İzmir’de yaşanan bir trajedi, şehirdeki elektrik altyapısının eksiklikleri ve buna bağlı sorumlulukların yetersizliği üzerine tartışmalara neden oldu. 44 yaşındaki İnanç Öktemay ve 23 yaşındaki tıp fakültesi öğrencisi Özge Ceren Deniz’in elektrik akımına kapılarak hayatını kaybetmesine neden olan olayla ilgili açılan davanın ikinci duruşması, birçok kişinin dikkatini çekti. Duruşma sonrası adliye önünde yapılan açıklamalar, olayın hem hukuki boyutunu hem de yaşanan derin acıyı gözler önüne serdi.
Özge Ceren Deniz’in babası Ahmet Abi, hukuk mücadelesini sürdürerek, kızının ve yaşamını yitiren İnanç Öktemay’ın yaşadığı durumu dile getirdi. Avukatı Ayşe Sarıçiçek, olayın meydana geldiği yerdeki kusurları net bir biçimde vurgulayarak, “Hem İZSU hem de Gediz Elektrik, görevlerini ve sorumluluklarını yerine getirmemiştir” dedi. Ayşe Sarıçiçek, bu iki kurumun işbirliği yapmamış olmalarının, olayın sonuçlanmasındaki en büyük etken olduğunu belirtti. Olayın gerçekleşmesinin ardından otopsi raporlarının beklendiği dönemlerde, kutsal yasaların yanı sıra toplumsal açıdan da büyük bir boşluğun yaşandığını ifade etti.
Konuşmalarda, Özge Ceren Deniz’in şu an bir tıp fakültesi öğrencisi olarak beyaz önlüğüyle stajyerlik yapıyor olması gerektiği de vurgulandı. Ancak maalesef, Özge ve İnanç, 126 gündür hayatlarını kaybettikleri yere gömülmüş durumdalar. Avukatı, “Olay mahallinde ölüm çukuru oluşturulmuş durumu var. Ölüm, sanki orada beklemiş. Korkunç bir tabloyla karşılaşmamak için çeşitli önlemler alınmalıydı” dedi.

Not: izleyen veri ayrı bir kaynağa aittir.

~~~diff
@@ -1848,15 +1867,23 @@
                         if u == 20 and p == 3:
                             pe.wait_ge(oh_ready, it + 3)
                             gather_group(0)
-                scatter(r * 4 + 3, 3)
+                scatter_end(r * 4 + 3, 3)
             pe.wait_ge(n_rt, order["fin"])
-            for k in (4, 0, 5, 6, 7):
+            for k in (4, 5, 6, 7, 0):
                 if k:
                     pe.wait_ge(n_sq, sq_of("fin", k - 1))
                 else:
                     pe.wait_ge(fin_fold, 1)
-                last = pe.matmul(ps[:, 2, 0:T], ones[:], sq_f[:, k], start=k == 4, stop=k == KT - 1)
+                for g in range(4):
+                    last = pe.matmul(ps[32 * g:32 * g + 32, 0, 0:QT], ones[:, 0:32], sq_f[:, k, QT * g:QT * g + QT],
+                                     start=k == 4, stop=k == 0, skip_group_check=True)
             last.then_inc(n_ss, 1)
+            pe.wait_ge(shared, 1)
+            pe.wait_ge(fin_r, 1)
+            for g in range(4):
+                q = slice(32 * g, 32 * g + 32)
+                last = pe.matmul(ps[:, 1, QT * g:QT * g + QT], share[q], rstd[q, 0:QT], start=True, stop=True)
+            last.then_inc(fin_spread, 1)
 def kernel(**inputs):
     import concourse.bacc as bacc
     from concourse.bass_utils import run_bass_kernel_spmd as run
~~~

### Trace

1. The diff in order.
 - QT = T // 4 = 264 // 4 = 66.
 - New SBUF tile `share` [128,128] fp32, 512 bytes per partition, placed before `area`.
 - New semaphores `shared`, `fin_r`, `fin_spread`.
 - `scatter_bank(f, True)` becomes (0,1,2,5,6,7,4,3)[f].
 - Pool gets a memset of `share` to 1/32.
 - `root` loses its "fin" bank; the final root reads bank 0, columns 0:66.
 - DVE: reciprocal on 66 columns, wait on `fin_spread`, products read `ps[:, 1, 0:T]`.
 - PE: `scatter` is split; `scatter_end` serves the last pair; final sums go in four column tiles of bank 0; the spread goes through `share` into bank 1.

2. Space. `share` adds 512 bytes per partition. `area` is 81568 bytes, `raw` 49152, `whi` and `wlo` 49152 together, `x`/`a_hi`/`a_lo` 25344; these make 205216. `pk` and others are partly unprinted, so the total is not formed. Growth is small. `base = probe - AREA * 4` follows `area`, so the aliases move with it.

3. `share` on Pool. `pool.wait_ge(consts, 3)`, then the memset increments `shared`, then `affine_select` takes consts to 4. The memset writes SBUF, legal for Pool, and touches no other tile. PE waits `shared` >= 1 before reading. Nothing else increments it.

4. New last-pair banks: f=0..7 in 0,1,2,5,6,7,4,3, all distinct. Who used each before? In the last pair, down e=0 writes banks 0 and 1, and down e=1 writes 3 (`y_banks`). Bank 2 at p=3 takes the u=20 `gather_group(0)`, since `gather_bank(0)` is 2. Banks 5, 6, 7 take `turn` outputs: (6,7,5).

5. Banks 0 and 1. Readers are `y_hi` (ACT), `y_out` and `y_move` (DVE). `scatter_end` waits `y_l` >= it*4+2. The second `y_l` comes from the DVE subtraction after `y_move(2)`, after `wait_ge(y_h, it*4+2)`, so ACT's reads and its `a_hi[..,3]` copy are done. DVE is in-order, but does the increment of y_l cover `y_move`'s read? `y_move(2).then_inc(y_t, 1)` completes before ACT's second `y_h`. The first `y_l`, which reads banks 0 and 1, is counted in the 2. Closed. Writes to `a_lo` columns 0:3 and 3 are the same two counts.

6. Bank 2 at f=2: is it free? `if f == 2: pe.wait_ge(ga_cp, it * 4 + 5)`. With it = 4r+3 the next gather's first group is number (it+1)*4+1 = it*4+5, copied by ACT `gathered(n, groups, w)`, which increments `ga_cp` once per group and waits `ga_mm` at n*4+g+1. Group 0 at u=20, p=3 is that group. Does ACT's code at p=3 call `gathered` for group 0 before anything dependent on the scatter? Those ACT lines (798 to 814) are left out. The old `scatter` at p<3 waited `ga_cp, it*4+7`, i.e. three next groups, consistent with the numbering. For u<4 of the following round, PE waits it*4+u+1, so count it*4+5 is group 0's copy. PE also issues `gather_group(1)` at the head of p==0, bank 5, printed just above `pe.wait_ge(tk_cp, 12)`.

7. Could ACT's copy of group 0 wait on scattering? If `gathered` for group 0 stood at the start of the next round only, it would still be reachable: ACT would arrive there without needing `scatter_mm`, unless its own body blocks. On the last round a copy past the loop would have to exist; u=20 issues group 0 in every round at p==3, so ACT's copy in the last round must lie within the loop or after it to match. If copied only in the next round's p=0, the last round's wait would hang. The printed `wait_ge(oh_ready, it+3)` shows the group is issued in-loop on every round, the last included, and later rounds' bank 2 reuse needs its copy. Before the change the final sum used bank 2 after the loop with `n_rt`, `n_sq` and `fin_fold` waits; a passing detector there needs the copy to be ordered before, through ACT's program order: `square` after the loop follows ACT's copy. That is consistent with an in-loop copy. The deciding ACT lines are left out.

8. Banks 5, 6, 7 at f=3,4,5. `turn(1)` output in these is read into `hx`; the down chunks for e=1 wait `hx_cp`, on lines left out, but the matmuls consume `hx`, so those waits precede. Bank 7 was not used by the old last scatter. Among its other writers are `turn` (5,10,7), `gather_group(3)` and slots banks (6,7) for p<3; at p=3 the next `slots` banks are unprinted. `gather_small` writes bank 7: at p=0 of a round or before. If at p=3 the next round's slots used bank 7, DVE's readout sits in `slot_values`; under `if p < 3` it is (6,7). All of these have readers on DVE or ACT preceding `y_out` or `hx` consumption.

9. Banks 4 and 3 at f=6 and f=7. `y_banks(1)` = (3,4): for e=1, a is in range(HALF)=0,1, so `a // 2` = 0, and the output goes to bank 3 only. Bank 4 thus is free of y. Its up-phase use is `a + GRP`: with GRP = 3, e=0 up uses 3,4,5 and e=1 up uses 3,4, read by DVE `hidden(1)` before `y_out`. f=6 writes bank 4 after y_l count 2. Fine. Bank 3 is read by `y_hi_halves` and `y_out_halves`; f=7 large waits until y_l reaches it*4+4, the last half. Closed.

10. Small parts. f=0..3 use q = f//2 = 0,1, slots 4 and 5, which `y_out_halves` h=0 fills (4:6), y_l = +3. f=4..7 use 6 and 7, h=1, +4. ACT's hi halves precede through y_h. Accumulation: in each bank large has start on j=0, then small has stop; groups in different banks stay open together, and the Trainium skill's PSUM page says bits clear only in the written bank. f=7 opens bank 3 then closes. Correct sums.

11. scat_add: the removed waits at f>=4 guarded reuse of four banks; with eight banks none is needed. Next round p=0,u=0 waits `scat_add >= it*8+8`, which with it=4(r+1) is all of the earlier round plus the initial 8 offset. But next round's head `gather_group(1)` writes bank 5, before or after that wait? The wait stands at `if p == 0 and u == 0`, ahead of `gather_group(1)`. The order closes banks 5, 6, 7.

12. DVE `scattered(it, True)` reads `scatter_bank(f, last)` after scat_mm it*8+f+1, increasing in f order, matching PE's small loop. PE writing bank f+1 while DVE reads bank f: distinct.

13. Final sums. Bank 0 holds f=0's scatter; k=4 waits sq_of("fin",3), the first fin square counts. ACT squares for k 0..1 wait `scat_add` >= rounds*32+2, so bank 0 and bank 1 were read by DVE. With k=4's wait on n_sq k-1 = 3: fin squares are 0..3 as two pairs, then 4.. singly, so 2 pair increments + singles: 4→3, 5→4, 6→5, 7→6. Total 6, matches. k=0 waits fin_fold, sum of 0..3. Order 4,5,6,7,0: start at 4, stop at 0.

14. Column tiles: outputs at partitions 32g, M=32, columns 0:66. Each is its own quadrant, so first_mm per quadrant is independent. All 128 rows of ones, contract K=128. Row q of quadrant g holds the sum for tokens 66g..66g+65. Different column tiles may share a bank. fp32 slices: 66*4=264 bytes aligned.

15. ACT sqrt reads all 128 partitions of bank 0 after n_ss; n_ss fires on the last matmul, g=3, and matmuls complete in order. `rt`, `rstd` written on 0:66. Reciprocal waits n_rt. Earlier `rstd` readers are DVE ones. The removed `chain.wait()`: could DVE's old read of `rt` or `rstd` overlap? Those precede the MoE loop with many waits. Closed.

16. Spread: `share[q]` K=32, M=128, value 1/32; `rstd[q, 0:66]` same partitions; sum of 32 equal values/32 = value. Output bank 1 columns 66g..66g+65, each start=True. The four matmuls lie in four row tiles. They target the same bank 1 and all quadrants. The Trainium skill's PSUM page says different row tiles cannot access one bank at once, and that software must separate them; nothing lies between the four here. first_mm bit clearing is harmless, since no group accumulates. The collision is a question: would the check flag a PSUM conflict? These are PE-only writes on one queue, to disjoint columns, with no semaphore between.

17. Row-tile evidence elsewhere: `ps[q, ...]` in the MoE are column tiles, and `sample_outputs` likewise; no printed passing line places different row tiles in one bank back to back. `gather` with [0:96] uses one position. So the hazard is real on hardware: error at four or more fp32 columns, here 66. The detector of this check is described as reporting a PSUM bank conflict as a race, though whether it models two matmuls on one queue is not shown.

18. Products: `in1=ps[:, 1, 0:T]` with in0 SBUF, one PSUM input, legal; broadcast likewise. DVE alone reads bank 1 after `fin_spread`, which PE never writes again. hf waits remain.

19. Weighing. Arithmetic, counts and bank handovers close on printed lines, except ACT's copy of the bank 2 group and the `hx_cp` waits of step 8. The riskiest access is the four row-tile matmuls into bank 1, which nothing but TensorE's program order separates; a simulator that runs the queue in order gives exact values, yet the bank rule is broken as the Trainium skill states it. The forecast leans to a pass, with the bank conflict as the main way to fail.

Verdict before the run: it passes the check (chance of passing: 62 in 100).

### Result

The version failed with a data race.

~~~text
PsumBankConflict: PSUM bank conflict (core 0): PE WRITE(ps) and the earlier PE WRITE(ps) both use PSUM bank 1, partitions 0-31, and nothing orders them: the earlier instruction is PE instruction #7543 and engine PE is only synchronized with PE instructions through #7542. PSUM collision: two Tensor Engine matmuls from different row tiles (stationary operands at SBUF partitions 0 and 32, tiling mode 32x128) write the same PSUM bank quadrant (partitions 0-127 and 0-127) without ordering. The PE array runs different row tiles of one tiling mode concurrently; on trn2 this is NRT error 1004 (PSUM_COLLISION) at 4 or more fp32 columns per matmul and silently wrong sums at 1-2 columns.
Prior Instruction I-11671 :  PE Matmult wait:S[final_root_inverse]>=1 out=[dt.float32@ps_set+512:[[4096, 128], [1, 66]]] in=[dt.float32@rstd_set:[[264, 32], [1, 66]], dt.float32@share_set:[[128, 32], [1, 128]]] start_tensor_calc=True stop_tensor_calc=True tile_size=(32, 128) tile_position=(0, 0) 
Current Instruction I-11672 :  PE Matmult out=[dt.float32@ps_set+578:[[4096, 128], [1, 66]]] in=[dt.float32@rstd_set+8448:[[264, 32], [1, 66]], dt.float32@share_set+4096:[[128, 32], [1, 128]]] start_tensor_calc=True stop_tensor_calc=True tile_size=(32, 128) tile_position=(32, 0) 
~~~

Ahmet Abi, kızının kaybı üzerine, “Çocuklarımıza verdiğimiz eğitimle, gelecekteki hayatlarını inşa etmeleri için uğraşırken, bu türden kayıplar yaşanıyor. Olay, zincirleme bir ihmalin sonucu olarak ortaya çıktı” diye belirtti. Yaşadığı acıyı dile getirirken, Türk adalet sistemine güven duyduğunu ifade ederek, “Adaletin tecelli etmesini bekliyorum. Her iki kurum, suçlarını birbirlerine atarak sorumluluktan kaçıyorlar” dedi.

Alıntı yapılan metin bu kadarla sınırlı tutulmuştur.